Aunque nos consideramos un centro industrial y tecnológico, la realidad es que la actividad por excelencia de Cataluña, en cuanto a su dinámica de crecimiento y en la comparación internacional, es el turismo. Quizás tiene un punto de exageración, pero el informe para 2020 del McKinsey Global Institute The future of work in Europe, que califica las regiones de Europa en función de una clasificación económica específica, sitúa las cuatro provincias catalanas, junto con Baleares, Alicante, Málaga y el Algarve en Portugal, en el marco peninsular, como reductos turísticos en el grupo de economías estables. Estamos fuera, por tanto, de lo que el informe califica como hubs de crecimiento dinámico, que en la península sólo incorpora Madrid. Tampoco entramos en la clasificación de centros manufactureros de alta tecnología, ni de metrópolis diversificadas. Repitámoslo: según la visión de este informe, Cataluña es un reducto turístico.
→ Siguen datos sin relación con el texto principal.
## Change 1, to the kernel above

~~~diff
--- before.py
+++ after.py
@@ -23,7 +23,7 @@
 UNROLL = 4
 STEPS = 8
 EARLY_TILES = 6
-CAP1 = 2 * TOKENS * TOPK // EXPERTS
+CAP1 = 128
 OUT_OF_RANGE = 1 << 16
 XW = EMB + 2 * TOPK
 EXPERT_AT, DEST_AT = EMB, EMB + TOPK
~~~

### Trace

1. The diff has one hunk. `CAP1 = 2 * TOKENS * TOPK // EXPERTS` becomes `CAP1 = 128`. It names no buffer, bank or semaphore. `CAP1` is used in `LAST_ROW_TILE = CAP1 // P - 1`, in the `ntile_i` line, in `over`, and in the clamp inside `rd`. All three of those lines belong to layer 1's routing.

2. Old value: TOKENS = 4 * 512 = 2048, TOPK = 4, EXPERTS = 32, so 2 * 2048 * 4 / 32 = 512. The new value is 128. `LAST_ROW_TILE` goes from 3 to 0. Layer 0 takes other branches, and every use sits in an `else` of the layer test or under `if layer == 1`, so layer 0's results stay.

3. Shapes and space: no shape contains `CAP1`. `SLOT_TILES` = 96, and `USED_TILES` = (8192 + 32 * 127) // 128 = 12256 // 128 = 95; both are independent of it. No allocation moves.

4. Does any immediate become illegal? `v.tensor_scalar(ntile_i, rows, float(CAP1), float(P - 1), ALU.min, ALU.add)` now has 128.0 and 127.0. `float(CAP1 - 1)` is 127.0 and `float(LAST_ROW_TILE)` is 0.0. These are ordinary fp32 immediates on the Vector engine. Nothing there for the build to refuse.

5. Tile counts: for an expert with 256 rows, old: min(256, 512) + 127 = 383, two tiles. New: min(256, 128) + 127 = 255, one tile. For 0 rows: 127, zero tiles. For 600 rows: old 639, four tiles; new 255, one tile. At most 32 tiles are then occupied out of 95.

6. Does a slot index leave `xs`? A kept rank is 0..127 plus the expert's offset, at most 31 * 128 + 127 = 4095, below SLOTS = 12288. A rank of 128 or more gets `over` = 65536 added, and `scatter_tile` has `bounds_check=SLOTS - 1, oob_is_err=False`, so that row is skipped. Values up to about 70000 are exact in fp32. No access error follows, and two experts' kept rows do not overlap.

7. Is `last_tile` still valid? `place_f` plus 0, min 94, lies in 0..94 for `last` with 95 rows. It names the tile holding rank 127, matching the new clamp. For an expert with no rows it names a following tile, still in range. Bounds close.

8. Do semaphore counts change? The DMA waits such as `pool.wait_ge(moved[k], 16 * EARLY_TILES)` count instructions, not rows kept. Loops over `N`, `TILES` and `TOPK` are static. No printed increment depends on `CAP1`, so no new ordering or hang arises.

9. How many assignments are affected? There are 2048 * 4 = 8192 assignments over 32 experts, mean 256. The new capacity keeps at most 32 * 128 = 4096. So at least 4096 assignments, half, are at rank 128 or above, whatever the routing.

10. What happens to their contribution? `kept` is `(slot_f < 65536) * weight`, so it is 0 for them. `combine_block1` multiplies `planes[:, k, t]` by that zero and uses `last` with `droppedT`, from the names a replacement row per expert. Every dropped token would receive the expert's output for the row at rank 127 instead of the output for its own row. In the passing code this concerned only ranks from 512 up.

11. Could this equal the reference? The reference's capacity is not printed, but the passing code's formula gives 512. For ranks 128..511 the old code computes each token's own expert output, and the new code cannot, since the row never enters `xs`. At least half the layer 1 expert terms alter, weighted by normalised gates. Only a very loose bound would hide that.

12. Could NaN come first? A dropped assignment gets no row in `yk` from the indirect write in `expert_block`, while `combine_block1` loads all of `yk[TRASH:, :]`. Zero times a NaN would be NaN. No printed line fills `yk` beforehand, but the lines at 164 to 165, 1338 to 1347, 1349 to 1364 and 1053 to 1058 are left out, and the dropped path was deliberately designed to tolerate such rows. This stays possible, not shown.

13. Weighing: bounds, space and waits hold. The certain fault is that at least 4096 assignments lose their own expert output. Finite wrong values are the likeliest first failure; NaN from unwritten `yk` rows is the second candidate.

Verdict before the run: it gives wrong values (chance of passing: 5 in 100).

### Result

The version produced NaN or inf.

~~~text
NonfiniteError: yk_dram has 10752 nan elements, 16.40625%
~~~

Se pueden discutir las bases que han dado lugar a este tipo de conclusión, pero en cualquier caso sirve para remarcar lo que se decía al principio: la dependencia extraordinaria del turismo.
En 1961 Cataluña contaba con 35.000 plazas, sin contar los campings. En 1971 había crecido hasta las 140.000. Es el mayor crecimiento de toda nuestra historia turística. En 1992, con los Juegos Olímpicos, llegamos a las 229.000 plazas, que son muchísimas, pero el crecimiento con relación a la década anterior, 1981, fue de 69.000. Después, la dinámica ha continuado, en 2018 se llegó a las 313.000 plazas a las que hay que añadir, y que no figuran en la cuenta anterior, 272.000 plazas en campings, 92.000 en apartamentos turísticos legales y 20.000 en turismo rural. En total 700.000 plazas. La multitud de personas y actividades que viven en torno a este turismo es extraordinaria.
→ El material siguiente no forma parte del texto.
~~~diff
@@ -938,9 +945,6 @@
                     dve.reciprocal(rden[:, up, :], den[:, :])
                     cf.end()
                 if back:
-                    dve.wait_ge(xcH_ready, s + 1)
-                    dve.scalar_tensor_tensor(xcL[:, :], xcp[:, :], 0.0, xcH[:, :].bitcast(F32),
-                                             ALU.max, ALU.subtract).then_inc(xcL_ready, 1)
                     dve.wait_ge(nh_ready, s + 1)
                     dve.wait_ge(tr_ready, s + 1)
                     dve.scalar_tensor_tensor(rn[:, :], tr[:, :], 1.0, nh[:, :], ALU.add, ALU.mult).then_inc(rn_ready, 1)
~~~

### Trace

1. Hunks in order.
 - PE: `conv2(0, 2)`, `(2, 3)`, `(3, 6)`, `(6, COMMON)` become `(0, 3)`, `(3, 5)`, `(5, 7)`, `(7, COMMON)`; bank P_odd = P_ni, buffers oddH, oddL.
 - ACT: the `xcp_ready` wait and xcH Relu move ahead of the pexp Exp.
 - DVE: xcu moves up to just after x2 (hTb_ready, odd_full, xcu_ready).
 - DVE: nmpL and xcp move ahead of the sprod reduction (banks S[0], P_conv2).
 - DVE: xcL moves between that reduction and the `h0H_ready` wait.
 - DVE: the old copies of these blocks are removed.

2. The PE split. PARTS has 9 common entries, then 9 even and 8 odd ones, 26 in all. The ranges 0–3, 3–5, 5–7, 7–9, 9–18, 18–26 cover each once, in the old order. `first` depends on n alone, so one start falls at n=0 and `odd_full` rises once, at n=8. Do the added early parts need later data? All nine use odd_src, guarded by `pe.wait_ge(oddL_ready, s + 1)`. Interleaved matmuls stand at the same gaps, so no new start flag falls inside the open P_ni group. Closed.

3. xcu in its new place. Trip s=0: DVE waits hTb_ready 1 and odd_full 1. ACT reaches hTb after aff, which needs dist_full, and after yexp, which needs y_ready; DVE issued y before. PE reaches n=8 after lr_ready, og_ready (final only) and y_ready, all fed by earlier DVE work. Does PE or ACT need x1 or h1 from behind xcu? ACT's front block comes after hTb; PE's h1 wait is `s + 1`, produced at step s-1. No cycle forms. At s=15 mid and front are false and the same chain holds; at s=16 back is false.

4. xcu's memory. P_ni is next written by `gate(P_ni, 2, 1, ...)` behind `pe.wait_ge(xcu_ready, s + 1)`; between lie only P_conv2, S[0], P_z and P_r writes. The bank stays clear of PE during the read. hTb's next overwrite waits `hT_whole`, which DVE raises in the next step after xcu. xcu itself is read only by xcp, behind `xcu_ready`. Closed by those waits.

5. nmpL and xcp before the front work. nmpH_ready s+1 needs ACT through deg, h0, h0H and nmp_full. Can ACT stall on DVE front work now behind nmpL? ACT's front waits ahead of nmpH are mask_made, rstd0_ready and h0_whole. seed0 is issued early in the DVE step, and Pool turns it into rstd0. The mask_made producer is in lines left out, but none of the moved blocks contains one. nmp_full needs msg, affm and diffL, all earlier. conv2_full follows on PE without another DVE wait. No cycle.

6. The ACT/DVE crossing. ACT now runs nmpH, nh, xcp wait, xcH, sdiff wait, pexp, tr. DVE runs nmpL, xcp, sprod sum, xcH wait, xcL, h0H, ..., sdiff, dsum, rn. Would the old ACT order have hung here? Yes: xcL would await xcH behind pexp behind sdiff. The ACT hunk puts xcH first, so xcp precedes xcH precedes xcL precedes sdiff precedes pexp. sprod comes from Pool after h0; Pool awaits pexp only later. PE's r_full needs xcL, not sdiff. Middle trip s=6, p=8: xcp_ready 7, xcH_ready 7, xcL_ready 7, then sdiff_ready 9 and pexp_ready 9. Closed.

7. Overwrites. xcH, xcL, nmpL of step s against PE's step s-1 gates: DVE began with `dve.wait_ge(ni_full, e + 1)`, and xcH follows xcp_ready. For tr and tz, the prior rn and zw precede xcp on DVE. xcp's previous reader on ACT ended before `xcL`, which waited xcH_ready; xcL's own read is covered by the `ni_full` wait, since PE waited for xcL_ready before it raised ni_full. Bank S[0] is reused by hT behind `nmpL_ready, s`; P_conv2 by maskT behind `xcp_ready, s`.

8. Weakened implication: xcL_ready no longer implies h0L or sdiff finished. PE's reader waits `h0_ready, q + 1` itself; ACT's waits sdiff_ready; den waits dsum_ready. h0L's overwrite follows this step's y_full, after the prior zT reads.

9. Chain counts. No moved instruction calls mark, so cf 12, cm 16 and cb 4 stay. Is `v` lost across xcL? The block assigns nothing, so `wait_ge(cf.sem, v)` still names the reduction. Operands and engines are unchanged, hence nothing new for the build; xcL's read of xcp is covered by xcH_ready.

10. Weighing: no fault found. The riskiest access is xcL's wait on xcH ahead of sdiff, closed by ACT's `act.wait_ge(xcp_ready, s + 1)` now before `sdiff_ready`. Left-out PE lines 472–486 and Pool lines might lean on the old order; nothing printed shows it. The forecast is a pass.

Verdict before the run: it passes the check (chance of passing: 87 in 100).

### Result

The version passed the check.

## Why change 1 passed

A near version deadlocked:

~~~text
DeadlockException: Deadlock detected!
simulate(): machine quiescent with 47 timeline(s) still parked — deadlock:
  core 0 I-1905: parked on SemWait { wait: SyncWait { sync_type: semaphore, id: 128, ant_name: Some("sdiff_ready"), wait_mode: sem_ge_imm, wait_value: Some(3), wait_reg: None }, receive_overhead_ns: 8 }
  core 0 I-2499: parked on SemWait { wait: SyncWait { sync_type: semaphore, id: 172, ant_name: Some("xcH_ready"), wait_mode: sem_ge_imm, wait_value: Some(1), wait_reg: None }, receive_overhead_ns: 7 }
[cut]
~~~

En Barcelona, que ha tenido un crecimiento más reciente, el efecto turístico está muy concentrado. En 1985 sólo tenía 15.000 plazas hoteleras, que no llegaban ni de lejos al 10% del total catalán. Actualmente supera las 70.000 plazas.
De todos modos, con este crecimiento, que para algunos es grande y para otros es desmesurado, hay que considerar que el turismo en el mundo todavía ha crecido más rápido. Cuando aquí apenas empezábamos el año 1964, Cataluña representaba el 2,47% del turismo mundial. En la década actual, sólo representa el 1,55%. Para hacerse una composición de lugar, vale la pena recordar que Cataluña representa como orden de magnitud el 0,1% de la población mundial en cifras redondas. Esta minoración se debe a la entrada en juego del turismo de lo que para nosotros serían países «exóticos», porque, a escala europea, Cataluña es la primera región. En términos de NUTS 2, que es la clasificación para grandes regiones de Europa, el primer lugar corresponde a Cataluña, seguido de la Provenza-Alpes-Costa Azul y, en tercer lugar, el Véneto.
El Valor Añadido Bruto (VAB) del turismo catalán es similar al de toda Grecia. El punto débil: la falta de progreso de la productividad de los puestos de trabajo desde 2003.
Con esta radiografía de urgencia, porque no hay buenos estudios actualizados sobre el impacto real del turismo, es fácil constatar que el país en general, y Barcelona en particular, sufrirán mucho, y que sus efectos irán más allá de los dramáticos cierres y despidos que se producirán en el sector.